Türkiye İhracatçılar Meclisi Başkanı Mustafa Gültepe Mısır'da alınan devalüasyon kararının Mısır’da yatırım yapan firmalara pozitif yansıyacağını söyledi.
Mısır Merkez Bankası, olağanüstü toplanarak faiz oranlarını yükseltip para biriminin değerinin piyasada belirlenmesine izin verirken, Türkiye İhracatçılar Meclisi (TİM) Başkanı Mustafa Gültepe kararın Türk şirketleri için pozitif olduğuna dikkat çekti.
Türkiye İhracatçılar Meclisi Başkanı Mustafa Gültepe Mısır devalüasyonuna ilişkin olarak şu ifadeleri kullandı:
"Mısır 2008’den beri Türkiye’nin ilgisini çeken bir ülke. Türk firmaları 2008’den bu yana bu bölgeye zaten yatırım yapmaya başlamıştı. Özellikle Türkiye’deki maliyetlerin yüksekliği ve döviz kuru nedeniyle, insanlar müşteri kaybetmemek ve baskıdan dolayı bölgeye gittiler. Ülkenin vergi avantajı da Türk şirketlerini oraya çekiyor. Özellikle ABD’ye ihracat yapmak isteyen firmalar Mısır’dan vergisiz ihracat yapabiliyor. Türkiye’den ABD’ye ihracat yapıldığı zaman minimum yüzde 20 ile 35 arasında bir vergi oluyor.
Son bir buçuk yılda Türkiye’deki rekabetçilik oranı düştüğü için eski fiyatları veremiyoruz ve rekabet gücümüz düştü. Dolayısıyla emek yoğun olan sektörlerimiz bölgede çalışmak için araştırmaları ve yatırımları çoğaltmıştı. Ülkedeki kriz Türk firmalarını pozitif yönde etkiliyor. Fiyat tutturma konusunda daha avantajlılar. Bir ekonomi kötü oldu diye sevinilsin diye değil ancak Türk şirketleri rekabetçilik konusunda diğer ülkeler arasında daha avantajlı."
Döviz kıtlığı yaşanan Mısır’ın merkez bankası politika faizini 600 baz puan artırarak yüzde 27,25’e çıkarmıştı.
Ülkenin Para Politikası Kurulu, “enflasyonla mücadele sürecini hızlandırmak ve temel enflasyonda düşüş sağlamak amacıyla parasal sıkılaştırma sürecini hızlandırma kararı aldığını” söylemişti.
Ülke daha sonra IMF ile 8 milyar dolarlık bir borç anlaşmasına imza atmıştı.

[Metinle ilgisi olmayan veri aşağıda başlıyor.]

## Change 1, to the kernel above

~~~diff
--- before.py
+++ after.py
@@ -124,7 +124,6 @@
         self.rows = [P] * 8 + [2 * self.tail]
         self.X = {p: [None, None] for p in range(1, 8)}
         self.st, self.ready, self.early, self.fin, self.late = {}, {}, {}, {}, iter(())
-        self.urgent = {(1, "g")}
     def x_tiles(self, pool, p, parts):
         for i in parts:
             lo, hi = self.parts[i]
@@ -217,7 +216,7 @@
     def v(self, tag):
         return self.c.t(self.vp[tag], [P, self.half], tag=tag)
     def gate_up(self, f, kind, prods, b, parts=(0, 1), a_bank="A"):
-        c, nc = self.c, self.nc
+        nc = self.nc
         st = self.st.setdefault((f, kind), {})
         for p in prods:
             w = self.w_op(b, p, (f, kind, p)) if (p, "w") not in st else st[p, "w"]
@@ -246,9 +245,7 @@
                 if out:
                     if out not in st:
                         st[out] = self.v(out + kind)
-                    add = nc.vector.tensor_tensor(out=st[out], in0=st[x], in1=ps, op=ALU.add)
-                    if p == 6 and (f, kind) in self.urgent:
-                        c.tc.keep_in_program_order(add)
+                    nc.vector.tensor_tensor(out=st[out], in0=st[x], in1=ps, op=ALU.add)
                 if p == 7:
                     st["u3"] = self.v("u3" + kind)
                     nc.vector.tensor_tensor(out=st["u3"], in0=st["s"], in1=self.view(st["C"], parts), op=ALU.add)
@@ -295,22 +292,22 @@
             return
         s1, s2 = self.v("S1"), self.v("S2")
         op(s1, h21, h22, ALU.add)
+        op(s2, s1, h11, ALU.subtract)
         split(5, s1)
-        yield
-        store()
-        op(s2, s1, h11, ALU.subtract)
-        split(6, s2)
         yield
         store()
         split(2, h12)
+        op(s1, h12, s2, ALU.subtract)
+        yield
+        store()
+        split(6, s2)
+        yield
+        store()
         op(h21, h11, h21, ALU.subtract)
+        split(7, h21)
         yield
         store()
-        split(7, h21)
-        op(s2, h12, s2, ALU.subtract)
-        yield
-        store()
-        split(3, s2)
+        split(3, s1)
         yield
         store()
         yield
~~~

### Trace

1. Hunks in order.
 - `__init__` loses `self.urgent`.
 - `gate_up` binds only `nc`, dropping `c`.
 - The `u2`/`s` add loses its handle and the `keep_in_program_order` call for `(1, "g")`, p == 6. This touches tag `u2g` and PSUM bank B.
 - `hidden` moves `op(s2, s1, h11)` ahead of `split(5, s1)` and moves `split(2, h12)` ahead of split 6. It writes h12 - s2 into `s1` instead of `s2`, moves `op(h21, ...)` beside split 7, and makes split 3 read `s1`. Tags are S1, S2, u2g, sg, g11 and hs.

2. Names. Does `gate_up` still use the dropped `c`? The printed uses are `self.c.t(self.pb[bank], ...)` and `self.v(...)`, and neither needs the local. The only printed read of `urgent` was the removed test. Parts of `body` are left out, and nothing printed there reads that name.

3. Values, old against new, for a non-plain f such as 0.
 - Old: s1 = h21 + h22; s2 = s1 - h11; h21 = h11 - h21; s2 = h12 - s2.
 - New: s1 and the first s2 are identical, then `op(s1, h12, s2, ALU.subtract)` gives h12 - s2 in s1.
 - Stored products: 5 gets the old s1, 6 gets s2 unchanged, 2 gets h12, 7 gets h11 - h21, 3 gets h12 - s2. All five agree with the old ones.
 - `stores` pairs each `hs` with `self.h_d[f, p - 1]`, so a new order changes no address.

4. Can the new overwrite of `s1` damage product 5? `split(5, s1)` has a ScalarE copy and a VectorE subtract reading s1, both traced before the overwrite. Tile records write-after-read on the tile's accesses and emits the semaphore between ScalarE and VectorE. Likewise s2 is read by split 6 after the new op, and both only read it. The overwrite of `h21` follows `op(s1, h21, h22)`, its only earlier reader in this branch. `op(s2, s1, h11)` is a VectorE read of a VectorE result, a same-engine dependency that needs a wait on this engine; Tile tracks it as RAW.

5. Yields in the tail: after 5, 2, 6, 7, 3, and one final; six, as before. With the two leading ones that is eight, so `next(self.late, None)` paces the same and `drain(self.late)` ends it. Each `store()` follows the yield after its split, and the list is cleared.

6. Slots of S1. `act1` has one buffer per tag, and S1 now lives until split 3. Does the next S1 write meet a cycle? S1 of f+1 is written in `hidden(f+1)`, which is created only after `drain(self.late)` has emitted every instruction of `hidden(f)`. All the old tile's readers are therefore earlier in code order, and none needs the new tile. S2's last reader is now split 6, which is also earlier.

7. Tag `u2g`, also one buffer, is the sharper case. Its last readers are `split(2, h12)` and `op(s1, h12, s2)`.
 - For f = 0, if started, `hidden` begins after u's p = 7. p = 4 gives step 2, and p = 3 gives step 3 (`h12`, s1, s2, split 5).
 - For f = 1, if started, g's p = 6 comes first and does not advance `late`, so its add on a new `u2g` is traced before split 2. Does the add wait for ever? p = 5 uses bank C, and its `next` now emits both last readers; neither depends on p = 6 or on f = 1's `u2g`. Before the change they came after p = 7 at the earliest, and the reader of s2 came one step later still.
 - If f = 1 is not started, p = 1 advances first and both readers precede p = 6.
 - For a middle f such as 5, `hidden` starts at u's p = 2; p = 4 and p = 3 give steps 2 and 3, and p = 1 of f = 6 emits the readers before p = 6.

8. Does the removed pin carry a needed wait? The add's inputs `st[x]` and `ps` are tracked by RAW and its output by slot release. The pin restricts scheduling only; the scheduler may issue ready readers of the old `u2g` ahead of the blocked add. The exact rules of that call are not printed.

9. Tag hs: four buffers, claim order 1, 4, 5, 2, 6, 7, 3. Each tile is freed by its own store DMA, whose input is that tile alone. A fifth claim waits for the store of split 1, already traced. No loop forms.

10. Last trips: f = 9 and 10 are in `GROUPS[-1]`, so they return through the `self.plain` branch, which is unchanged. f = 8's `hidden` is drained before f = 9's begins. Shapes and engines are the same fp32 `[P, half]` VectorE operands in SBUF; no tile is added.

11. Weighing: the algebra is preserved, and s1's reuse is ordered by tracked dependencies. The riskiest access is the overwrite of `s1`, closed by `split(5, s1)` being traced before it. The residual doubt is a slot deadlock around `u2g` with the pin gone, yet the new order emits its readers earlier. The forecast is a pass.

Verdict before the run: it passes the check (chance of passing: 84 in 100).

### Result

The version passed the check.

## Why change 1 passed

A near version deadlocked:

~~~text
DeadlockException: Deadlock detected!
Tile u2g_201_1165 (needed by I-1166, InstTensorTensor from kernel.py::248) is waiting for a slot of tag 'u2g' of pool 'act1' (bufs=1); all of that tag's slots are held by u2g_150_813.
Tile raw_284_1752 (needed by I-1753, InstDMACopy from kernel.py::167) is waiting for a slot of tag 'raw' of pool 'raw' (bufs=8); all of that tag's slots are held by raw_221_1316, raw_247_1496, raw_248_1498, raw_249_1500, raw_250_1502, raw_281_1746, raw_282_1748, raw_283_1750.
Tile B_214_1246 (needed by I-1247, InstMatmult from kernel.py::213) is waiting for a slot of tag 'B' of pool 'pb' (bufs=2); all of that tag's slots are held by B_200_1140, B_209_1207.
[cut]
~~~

Türkiye İhracatçılar Meclisi Yönetim Kurulu Üyesi Fikret Kileci de Mısır'daki durumun ihracatçının elini güçlendireceğini söyledi.
Kileci, "İhracatçının kurla ilgili birçok hesabı var. Burada bizden daha avantajlı konuma gelecektir. Biz bundan sonraki süreçte emek yoğun işleri bir şekilde nitelikli işler yapmıyorsak eğer, ya vazgeçmemiz lazım ya da birilerini çalıştırmamız lazım. En kaçınılmaz yöntemlerden birisi bu aslında. Aynı yoldan İtalya, Almanya ve Fransa da geçti. Tüm bu ülkeler geçmişte tekstilin beyni olan ülkeler ve biz de aynı yoldan geçmek zorundayız” değerlendirmelerinde bulundu.